Figure 1.

Motility structure of archaea, archaellum (a) Electron micrograph of Halobacterium salinarum cell (left) and magnified image of archaella (right). Scale bars, 2 μm (left) and 0.1 μm (right). (b) Electron micrograph of Escherichia coli cell (left) and magnified image of flagella (right). Scale bars, 2 μm (left) and 0.2 μm (right). (c) The organization of archaella operon. Homologous genes are represented in the same colors. (d) The current model of archaellar motor. Pre-archaellin has a short signal sequence, and the polymerization proceed after removing this signal sequence by the signal peptidase FlaK/PibD in Euryarchaeota and PibD for Crenarchaeota. In Crenarchaeota, archaellar filament is composed of a single archaellin, FlaB, whereas Euryarchaeota possess the several archaellin genes, flaA or flaB. FlaB3 might play role of hook in Euryarchaeota. Motor is composed of a conserved the membrane protein (FlaJ), the hexametric ATPase (FlaI) and the regulator of ATPase activity (FlaH).

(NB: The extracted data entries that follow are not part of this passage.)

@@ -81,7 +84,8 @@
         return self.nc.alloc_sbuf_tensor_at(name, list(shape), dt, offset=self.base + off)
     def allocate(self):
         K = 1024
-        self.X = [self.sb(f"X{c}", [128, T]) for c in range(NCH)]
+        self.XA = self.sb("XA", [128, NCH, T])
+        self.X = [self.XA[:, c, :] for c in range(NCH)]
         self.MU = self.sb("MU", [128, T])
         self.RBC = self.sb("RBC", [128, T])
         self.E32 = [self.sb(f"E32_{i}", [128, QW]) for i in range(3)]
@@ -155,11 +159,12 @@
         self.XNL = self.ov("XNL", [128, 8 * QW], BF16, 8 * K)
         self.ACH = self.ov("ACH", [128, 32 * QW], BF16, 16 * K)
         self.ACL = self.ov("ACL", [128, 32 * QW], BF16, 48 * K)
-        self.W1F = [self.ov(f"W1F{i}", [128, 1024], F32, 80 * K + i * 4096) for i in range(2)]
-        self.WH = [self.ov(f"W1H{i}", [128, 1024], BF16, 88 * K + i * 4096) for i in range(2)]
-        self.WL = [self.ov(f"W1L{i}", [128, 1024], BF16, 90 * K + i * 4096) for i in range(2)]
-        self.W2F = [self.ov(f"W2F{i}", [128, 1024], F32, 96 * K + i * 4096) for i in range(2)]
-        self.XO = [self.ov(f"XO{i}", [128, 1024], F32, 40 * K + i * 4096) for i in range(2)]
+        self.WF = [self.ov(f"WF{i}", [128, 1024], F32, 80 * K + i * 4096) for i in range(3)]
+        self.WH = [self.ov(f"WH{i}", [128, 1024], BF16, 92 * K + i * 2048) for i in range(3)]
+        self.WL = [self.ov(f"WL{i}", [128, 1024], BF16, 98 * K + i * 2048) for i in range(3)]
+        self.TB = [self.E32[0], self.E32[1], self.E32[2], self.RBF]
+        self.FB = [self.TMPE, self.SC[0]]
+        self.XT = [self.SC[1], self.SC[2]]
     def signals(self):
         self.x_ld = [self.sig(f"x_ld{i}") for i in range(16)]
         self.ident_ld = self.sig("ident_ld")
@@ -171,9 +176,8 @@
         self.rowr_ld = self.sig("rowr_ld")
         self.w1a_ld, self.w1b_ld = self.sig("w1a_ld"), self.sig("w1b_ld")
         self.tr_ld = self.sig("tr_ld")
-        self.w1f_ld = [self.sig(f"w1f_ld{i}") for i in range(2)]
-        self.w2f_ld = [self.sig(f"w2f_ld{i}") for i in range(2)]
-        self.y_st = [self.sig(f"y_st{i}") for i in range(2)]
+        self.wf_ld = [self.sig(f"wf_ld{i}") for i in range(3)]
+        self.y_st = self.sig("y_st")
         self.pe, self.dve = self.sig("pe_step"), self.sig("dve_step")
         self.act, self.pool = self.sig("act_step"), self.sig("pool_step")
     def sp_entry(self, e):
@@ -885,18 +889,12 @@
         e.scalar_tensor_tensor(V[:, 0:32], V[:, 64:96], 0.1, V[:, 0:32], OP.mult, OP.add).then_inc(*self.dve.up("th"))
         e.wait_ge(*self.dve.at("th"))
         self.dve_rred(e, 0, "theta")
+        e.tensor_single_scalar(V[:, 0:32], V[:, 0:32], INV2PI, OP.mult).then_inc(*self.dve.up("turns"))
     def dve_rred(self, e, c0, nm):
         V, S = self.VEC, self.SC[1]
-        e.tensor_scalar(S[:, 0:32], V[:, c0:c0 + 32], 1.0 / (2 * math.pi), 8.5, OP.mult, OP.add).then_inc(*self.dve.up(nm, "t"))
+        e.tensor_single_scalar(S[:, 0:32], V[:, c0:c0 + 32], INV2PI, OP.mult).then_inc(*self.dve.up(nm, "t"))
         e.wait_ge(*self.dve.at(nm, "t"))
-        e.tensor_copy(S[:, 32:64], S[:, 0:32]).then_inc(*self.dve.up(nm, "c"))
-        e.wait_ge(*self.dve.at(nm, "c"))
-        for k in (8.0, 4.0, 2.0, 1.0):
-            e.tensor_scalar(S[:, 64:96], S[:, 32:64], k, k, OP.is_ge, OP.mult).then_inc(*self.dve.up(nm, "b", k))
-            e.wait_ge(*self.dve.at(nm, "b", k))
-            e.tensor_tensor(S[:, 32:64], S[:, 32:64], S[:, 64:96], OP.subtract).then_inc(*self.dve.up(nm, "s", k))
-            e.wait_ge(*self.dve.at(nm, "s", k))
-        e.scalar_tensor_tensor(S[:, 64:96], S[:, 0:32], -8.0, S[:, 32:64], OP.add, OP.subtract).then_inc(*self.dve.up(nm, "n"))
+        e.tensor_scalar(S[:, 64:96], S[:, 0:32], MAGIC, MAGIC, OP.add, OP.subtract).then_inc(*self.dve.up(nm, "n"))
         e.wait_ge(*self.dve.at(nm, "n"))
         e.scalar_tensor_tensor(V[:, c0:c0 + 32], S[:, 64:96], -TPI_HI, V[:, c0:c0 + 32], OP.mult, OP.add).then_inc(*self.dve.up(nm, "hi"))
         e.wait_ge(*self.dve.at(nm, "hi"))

The C-terminal domain of FlaI contains the Walker A and B motif for ATP-binding and hydrolysis, and its ATPase activity is essential for not only archaellum assembly and rotation. Nine to ten FlaH molecules assemble in a ring complex and regulates the ATPase activity of FlaI. In addition, Euryarchaeota form FlaC/D/E for motor complex, whereas Crenarchaeota possess FlaX instead. FlaC/D/E play a role for the control of rotational direction by interacting with Che proteins.